_Information given_:

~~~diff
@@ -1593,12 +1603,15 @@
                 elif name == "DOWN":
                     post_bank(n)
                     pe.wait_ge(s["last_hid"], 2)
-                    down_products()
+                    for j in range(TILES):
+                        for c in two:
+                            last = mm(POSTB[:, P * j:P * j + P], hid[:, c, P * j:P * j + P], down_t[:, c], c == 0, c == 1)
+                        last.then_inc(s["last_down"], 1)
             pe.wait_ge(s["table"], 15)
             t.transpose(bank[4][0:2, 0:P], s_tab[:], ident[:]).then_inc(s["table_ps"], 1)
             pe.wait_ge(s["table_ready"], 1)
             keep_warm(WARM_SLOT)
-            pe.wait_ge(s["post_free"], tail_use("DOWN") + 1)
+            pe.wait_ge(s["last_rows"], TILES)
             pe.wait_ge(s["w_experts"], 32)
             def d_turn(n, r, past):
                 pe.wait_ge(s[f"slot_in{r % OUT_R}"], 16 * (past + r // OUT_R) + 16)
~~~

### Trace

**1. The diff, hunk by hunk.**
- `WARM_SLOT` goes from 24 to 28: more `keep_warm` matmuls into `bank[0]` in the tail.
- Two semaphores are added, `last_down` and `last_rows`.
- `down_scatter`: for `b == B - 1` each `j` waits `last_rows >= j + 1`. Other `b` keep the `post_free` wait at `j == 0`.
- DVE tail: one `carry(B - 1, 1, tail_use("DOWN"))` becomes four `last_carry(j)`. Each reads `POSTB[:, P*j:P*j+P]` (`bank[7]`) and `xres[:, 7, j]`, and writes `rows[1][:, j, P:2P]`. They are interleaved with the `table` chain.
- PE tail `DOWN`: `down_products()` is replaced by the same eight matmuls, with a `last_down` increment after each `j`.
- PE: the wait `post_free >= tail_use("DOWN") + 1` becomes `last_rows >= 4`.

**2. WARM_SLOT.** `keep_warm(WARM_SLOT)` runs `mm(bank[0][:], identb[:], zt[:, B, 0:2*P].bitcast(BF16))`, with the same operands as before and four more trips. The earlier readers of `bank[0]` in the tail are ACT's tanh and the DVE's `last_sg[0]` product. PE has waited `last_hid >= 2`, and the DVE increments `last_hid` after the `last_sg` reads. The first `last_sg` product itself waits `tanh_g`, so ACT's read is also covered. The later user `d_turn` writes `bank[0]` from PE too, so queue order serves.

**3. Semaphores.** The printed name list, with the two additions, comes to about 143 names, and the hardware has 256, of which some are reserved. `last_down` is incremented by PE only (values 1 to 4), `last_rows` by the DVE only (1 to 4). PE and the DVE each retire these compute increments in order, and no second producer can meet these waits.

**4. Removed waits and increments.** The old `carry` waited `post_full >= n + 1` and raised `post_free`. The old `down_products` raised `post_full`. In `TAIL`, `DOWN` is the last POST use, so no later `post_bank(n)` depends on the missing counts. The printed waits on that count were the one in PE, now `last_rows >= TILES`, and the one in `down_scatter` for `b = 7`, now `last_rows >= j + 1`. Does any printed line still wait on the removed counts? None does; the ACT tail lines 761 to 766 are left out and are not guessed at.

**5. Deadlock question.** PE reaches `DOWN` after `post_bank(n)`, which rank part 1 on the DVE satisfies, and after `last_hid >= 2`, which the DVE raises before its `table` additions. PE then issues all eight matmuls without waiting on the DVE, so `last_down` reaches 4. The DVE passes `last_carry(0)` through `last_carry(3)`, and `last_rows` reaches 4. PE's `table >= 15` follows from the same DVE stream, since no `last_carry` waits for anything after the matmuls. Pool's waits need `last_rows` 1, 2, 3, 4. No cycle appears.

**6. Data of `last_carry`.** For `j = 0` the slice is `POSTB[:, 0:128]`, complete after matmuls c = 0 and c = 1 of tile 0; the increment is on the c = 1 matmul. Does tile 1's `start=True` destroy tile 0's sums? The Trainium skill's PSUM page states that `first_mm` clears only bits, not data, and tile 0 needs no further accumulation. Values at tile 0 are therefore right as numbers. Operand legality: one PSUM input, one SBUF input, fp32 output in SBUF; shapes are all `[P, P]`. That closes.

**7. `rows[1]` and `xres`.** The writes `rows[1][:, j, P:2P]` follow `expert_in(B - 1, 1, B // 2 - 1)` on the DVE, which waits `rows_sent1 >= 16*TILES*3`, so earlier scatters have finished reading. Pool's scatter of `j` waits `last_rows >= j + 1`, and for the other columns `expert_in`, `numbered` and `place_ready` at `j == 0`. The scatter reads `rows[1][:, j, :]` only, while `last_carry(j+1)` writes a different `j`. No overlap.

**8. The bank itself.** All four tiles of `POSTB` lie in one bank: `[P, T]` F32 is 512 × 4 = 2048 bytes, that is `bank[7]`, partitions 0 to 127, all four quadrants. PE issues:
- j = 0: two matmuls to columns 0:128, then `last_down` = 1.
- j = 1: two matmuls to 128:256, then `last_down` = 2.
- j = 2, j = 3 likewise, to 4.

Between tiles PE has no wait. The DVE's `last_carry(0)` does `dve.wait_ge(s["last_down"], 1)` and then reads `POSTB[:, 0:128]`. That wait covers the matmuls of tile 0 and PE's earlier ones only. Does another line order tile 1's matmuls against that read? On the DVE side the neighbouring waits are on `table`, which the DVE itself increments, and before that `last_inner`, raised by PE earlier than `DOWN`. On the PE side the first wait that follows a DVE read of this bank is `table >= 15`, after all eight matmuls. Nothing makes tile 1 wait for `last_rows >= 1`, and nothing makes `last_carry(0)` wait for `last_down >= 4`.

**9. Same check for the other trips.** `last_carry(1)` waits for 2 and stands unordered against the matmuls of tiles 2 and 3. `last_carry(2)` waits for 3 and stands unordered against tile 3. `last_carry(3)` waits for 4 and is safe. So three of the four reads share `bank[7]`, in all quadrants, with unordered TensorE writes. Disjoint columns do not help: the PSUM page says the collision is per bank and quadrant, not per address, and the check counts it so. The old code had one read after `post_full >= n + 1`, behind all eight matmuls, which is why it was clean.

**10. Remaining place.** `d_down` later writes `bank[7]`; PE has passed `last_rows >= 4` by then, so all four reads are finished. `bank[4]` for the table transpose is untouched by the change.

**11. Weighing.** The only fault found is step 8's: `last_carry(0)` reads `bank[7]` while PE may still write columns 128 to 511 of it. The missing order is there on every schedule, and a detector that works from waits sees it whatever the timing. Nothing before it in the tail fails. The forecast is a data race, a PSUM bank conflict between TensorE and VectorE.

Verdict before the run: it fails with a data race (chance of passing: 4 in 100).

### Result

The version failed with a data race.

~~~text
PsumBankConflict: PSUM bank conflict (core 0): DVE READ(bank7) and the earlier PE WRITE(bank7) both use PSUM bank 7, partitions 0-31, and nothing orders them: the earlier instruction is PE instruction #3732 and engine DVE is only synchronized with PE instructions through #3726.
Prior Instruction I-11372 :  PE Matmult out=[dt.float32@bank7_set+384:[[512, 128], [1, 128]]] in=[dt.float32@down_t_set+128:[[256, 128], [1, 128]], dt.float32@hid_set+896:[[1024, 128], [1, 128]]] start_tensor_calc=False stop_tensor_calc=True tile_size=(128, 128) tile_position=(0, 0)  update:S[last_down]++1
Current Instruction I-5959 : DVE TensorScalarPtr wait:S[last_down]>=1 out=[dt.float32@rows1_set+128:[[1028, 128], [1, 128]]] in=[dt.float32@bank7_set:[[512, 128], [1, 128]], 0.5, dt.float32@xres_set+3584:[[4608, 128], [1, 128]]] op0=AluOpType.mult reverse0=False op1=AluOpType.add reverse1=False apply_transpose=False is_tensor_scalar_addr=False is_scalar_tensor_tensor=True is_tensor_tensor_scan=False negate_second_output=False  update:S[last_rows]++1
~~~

_Exercise prompt_: Write out the records in full, exactly as they appear above.

_Answer box_:
~~~diff
@@ -1593,12 +1603,15 @@
                 elif name == "DOWN":
                     post_bank(n)
                     pe.wait_ge(s["last_hid"], 2)
-                    down_products()
+                    for j in range(TILES):
+                        for c in two:
+                            last = mm(POSTB[:, P * j:P * j + P], hid[:, c, P * j:P * j + P], down_t[:, c], c == 0, c == 1)
+                        last.then_inc(s["last_down"], 1)
             pe.wait_ge(s["table"], 15)
             t.transpose(bank[4][0:2, 0:P], s_tab[:], ident[:]).then_inc(s["table_ps"], 1)
             pe.wait_ge(s["table_ready"], 1)
             keep_warm(WARM_SLOT)
-            pe.wait_ge(s["post_free"], tail_use("DOWN") + 1)
+            pe.wait_ge(s["last_rows"], TILES)
             pe.wait_ge(s["w_experts"], 32)
             def d_turn(n, r, past):
                 pe.wait_ge(s[f"slot_in{r % OUT_R}"], 16 * (past + r // OUT_R) + 16)
~~~

### Trace

**1. The diff, hunk by hunk.**
- `WARM_SLOT` goes from 24 to 28: more `keep_warm` matmuls into `bank[0]` in the tail.
- Two semaphores are added, `last_down` and `last_rows`.
- `down_scatter`: for `b == B - 1` each `j` waits `last_rows >= j + 1`. Other `b` keep the `post_free` wait at `j == 0`.
- DVE tail: one `carry(B - 1, 1, tail_use("DOWN"))` becomes four `last_carry(j)`. Each reads `POSTB[:, P*j:P*j+P]` (`bank[7]`) and `xres[:, 7, j]`, and writes `rows[1][:, j, P:2P]`. They are interleaved with the `table` chain.
- PE tail `DOWN`: `down_products()` is replaced by the same eight matmuls, with a `last_down` increment after each `j`.
- PE: the wait `post_free >= tail_use("DOWN") + 1` becomes `last_rows >= 4`.

**2. WARM_SLOT.** `keep_warm(WARM_SLOT)` runs `mm(bank[0][:], identb[:], zt[:, B, 0:2*P].bitcast(BF16))`, with the same operands as before and four more trips. The earlier readers of `bank[0]` in the tail are ACT's tanh and the DVE's `last_sg[0]` product. PE has waited `last_hid >= 2`, and the DVE increments `last_hid` after the `last_sg` reads. The first `last_sg` product itself waits `tanh_g`, so ACT's read is also covered. The later user `d_turn` writes `bank[0]` from PE too, so queue order serves.

**3. Semaphores.** The printed name list, with the two additions, comes to about 143 names, and the hardware has 256, of which some are reserved. `last_down` is incremented by PE only (values 1 to 4), `last_rows` by the DVE only (1 to 4). PE and the DVE each retire these compute increments in order, and no second producer can meet these waits.

**4. Removed waits and increments.** The old `carry` waited `post_full >= n + 1` and raised `post_free`. The old `down_products` raised `post_full`. In `TAIL`, `DOWN` is the last POST use, so no later `post_bank(n)` depends on the missing counts. The printed waits on that count were the one in PE, now `last_rows >= TILES`, and the one in `down_scatter` for `b = 7`, now `last_rows >= j + 1`. Does any printed line still wait on the removed counts? None does; the ACT tail lines 761 to 766 are left out and are not guessed at.

**5. Deadlock question.** PE reaches `DOWN` after `post_bank(n)`, which rank part 1 on the DVE satisfies, and after `last_hid >= 2`, which the DVE raises before its `table` additions. PE then issues all eight matmuls without waiting on the DVE, so `last_down` reaches 4. The DVE passes `last_carry(0)` through `last_carry(3)`, and `last_rows` reaches 4. PE's `table >= 15` follows from the same DVE stream, since no `last_carry` waits for anything after the matmuls. Pool's waits need `last_rows` 1, 2, 3, 4. No cycle appears.

**6. Data of `last_carry`.** For `j = 0` the slice is `POSTB[:, 0:128]`, complete after matmuls c = 0 and c = 1 of tile 0; the increment is on the c = 1 matmul. Does tile 1's `start=True` destroy tile 0's sums? The Trainium skill's PSUM page states that `first_mm` clears only bits, not data, and tile 0 needs no further accumulation. Values at tile 0 are therefore right as numbers. Operand legality: one PSUM input, one SBUF input, fp32 output in SBUF; shapes are all `[P, P]`. That closes.

**7. `rows[1]` and `xres`.** The writes `rows[1][:, j, P:2P]` follow `expert_in(B - 1, 1, B // 2 - 1)` on the DVE, which waits `rows_sent1 >= 16*TILES*3`, so earlier scatters have finished reading. Pool's scatter of `j` waits `last_rows >= j + 1`, and for the other columns `expert_in`, `numbered` and `place_ready` at `j == 0`. The scatter reads `rows[1][:, j, :]` only, while `last_carry(j+1)` writes a different `j`. No overlap.

**8. The bank itself.** All four tiles of `POSTB` lie in one bank: `[P, T]` F32 is 512 × 4 = 2048 bytes, that is `bank[7]`, partitions 0 to 127, all four quadrants. PE issues:
- j = 0: two matmuls to columns 0:128, then `last_down` = 1.
- j = 1: two matmuls to 128:256, then `last_down` = 2.
- j = 2, j = 3 likewise, to 4.

Between tiles PE has no wait. The DVE's `last_carry(0)` does `dve.wait_ge(s["last_down"], 1)` and then reads `POSTB[:, 0:128]`. That wait covers the matmuls of tile 0 and PE's earlier ones only. Does another line order tile 1's matmuls against that read? On the DVE side the neighbouring waits are on `table`, which the DVE itself increments, and before that `last_inner`, raised by PE earlier than `DOWN`. On the PE side the first wait that follows a DVE read of this bank is `table >= 15`, after all eight matmuls. Nothing makes tile 1 wait for `last_rows >= 1`, and nothing makes `last_carry(0)` wait for `last_down >= 4`.

**9. Same check for the other trips.** `last_carry(1)` waits for 2 and stands unordered against the matmuls of tiles 2 and 3. `last_carry(2)` waits for 3 and stands unordered against tile 3. `last_carry(3)` waits for 4 and is safe. So three of the four reads share `bank[7]`, in all quadrants, with unordered TensorE writes. Disjoint columns do not help: the PSUM page says the collision is per bank and quadrant, not per address, and the check counts it so. The old code had one read after `post_full >= n + 1`, behind all eight matmuls, which is why it was clean.

**10. Remaining place.** `d_down` later writes `bank[7]`; PE has passed `last_rows >= 4` by then, so all four reads are finished. `bank[4]` for the table transpose is untouched by the change.

**11. Weighing.** The only fault found is step 8's: `last_carry(0)` reads `bank[7]` while PE may still write columns 128 to 511 of it. The missing order is there on every schedule, and a detector that works from waits sees it whatever the timing. Nothing before it in the tail fails. The forecast is a data race, a PSUM bank conflict between TensorE and VectorE.

Verdict before the run: it fails with a data race (chance of passing: 4 in 100).

### Result

The version failed with a data race.

~~~text
PsumBankConflict: PSUM bank conflict (core 0): DVE READ(bank7) and the earlier PE WRITE(bank7) both use PSUM bank 7, partitions 0-31, and nothing orders them: the earlier instruction is PE instruction #3732 and engine DVE is only synchronized with PE instructions through #3726.
Prior Instruction I-11372 :  PE Matmult out=[dt.float32@bank7_set+384:[[512, 128], [1, 128]]] in=[dt.float32@down_t_set+128:[[256, 128], [1, 128]], dt.float32@hid_set+896:[[1024, 128], [1, 128]]] start_tensor_calc=False stop_tensor_calc=True tile_size=(128, 128) tile_position=(0, 0)  update:S[last_down]++1
Current Instruction I-5959 : DVE TensorScalarPtr wait:S[last_down]>=1 out=[dt.float32@rows1_set+128:[[1028, 128], [1, 128]]] in=[dt.float32@bank7_set:[[512, 128], [1, 128]], 0.5, dt.float32@xres_set+3584:[[4608, 128], [1, 128]]] op0=AluOpType.mult reverse0=False op1=AluOpType.add reverse1=False apply_transpose=False is_tensor_scalar_addr=False is_scalar_tensor_tensor=True is_tensor_tensor_scan=False negate_second_output=False  update:S[last_rows]++1
~~~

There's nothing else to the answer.